The goal of the second circuit was to show competitors an op-amp in real life. While integrated circuits (ICs) are not explicitly on the rules (or for that matter banned by the rules), I decided that it was more valuable as a learning experience to throw an actual op-amp IC, the LM358, on there and show competitors how these things are used in real life. Since most people probably have never seen one before, I tried to make it as easy as possible to understand what was going on by providing the entire schematic and the nicest diagram I could find of the IC pinout. The goal was not to trip up too many people on the breadboard layout or the IC pinout. The point I was actually trying to make was that real life op-amps have limitations which is what the problem explored by driving the op-amp all the way to the rail. In fact, this question was mostly theoretical. Only two measurements were needed, and I explicitly ask for them -- no need to go hunting for them during the lab. The rest of the question asks about some limitations of the op-amp and to explain your observations in the lab.

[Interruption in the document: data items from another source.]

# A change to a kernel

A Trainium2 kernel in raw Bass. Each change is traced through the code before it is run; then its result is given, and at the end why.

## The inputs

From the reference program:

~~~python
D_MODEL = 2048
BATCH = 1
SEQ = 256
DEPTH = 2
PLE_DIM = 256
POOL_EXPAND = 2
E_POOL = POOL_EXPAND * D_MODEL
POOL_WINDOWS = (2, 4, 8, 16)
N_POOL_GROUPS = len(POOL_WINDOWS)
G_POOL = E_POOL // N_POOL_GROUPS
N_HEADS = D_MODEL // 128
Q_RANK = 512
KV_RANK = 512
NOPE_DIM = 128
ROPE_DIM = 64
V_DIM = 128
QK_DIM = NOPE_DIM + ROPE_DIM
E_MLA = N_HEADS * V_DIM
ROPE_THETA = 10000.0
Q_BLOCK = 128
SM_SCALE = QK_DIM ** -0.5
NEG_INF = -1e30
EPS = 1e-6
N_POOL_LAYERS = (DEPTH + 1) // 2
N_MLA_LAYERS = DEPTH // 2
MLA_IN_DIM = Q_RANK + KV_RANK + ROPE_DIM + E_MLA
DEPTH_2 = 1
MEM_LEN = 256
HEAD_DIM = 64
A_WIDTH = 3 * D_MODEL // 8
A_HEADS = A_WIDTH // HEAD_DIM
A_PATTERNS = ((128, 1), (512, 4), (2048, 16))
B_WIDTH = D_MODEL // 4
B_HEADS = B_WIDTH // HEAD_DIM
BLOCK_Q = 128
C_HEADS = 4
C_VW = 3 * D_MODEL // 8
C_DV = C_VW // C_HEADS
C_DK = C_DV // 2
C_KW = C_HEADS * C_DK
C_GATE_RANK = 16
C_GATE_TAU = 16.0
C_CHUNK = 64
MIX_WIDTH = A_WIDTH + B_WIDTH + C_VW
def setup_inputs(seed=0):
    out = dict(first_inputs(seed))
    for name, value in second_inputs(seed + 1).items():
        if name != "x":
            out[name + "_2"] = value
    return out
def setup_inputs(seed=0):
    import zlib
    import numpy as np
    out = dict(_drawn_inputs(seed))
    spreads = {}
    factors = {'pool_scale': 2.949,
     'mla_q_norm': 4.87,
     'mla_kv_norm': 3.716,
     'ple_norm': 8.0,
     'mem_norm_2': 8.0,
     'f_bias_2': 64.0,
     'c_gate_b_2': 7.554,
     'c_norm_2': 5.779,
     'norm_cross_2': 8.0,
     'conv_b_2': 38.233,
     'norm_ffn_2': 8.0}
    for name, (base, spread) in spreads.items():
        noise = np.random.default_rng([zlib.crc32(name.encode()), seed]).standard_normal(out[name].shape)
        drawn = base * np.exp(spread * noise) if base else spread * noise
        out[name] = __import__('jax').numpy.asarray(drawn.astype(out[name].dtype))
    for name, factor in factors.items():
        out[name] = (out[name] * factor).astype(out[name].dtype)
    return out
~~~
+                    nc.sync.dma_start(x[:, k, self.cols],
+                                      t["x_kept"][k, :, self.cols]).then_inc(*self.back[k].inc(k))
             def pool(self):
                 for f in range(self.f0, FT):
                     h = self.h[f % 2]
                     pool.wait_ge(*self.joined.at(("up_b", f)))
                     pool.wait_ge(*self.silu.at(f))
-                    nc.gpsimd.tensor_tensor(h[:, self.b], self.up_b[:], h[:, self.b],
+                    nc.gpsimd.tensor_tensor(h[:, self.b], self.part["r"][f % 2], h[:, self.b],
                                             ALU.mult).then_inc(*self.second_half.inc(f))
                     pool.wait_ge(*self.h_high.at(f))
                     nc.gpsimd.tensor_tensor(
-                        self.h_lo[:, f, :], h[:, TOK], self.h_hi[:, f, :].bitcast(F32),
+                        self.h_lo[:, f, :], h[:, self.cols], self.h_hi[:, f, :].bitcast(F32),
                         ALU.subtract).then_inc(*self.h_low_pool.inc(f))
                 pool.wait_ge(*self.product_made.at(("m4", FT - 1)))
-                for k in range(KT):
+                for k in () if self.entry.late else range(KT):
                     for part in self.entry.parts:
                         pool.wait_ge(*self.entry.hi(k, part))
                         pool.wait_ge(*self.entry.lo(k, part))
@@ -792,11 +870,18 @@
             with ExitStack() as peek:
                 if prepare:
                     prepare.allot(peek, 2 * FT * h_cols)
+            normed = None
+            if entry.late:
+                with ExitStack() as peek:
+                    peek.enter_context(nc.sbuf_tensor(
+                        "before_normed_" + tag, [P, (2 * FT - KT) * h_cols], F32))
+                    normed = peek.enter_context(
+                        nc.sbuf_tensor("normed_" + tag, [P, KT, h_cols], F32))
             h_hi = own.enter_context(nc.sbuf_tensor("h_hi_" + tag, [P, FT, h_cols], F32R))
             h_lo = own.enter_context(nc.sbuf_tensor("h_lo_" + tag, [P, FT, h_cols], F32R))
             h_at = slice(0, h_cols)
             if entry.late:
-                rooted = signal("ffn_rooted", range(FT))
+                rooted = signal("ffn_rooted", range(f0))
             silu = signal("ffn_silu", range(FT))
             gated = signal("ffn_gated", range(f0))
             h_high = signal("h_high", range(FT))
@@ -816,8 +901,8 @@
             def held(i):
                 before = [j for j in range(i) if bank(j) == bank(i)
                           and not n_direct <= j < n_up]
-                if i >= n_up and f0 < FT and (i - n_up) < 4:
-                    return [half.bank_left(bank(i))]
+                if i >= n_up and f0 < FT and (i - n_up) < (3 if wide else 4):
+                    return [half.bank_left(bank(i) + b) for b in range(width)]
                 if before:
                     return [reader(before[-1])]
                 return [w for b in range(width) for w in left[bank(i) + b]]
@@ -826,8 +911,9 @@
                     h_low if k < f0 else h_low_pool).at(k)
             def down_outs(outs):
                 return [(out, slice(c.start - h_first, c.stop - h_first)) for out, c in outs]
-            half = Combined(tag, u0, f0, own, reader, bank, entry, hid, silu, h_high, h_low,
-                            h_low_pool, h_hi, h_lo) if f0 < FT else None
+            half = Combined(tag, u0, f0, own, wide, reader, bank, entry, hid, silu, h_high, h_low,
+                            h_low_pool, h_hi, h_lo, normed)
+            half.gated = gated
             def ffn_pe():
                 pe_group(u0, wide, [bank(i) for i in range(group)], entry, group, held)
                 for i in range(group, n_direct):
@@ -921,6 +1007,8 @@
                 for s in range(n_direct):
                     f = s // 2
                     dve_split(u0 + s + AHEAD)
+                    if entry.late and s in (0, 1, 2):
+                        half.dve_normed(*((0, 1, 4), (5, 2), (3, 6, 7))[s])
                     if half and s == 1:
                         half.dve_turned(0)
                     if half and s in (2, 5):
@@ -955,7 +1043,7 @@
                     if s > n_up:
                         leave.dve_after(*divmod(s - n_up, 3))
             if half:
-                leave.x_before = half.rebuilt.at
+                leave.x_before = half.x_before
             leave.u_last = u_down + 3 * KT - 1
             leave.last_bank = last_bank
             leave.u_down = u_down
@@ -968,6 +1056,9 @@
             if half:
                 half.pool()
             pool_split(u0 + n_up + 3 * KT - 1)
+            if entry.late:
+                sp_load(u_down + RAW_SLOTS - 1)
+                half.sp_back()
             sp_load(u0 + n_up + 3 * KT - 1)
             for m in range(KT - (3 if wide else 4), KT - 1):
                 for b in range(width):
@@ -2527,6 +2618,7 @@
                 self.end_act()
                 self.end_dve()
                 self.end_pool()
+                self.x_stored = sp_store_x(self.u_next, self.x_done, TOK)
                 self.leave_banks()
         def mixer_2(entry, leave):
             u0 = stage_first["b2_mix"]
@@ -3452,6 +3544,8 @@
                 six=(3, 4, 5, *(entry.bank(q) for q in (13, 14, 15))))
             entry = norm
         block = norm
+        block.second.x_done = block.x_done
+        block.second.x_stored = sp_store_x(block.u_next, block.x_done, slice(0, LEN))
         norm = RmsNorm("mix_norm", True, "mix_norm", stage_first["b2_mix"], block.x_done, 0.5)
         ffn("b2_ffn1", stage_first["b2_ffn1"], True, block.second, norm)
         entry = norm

The third circuit looked a lot scarier than it was with three ICs and flashing lights. I had joked to one of my friends that this question will test who is the best at not panicking during an exam. In fact, the questions for this circuit were probably the easiest questions in the entire lab. You are not responsible for any of the ICs. All I was testing was your ability to watch the lights blink and see the logic gate in action. This is not some evil joke or anything. Frequently in electrical engineering, you will find really complicated and daunting circuits. It is important to be able to narrow your focus down to the part that you care about and not get overwhelmed. This was precisely the skill tested in this circuit. This is helpful to remember for future circuit lab exams: most of the labs you will see will not be this involved or have this many parts (believe me -- this took a long time to put together). So as long as you avoid freaking out during the exam, you should be able to reason your way through anything you might encounter. As a side note, the other ICs on this circuit are just used to cycle through the truth table. I included a short write-up about the setup that should be released with the exams soon if anyone was curious about it. It's not really part of the curriculum, but the circuit is pretty cool.
With regards to the entire lab section, teams did not get as many points as on the written portion. There was fairly high variance even within the highest scoring teams on the lab section. I will say that for teams aiming to be competitive nationally, they should be able to get around 80-90% on this lab portion. The key is to work together between the partners to finish the questions since time is short. In any case, hopefully these exams will be of use as you continue your preparations. Teams that went to MIT will be given the email of the ES to ask questions. For everyone else, I will also be hanging around the forums to answer any questions you may have (on this exam or others).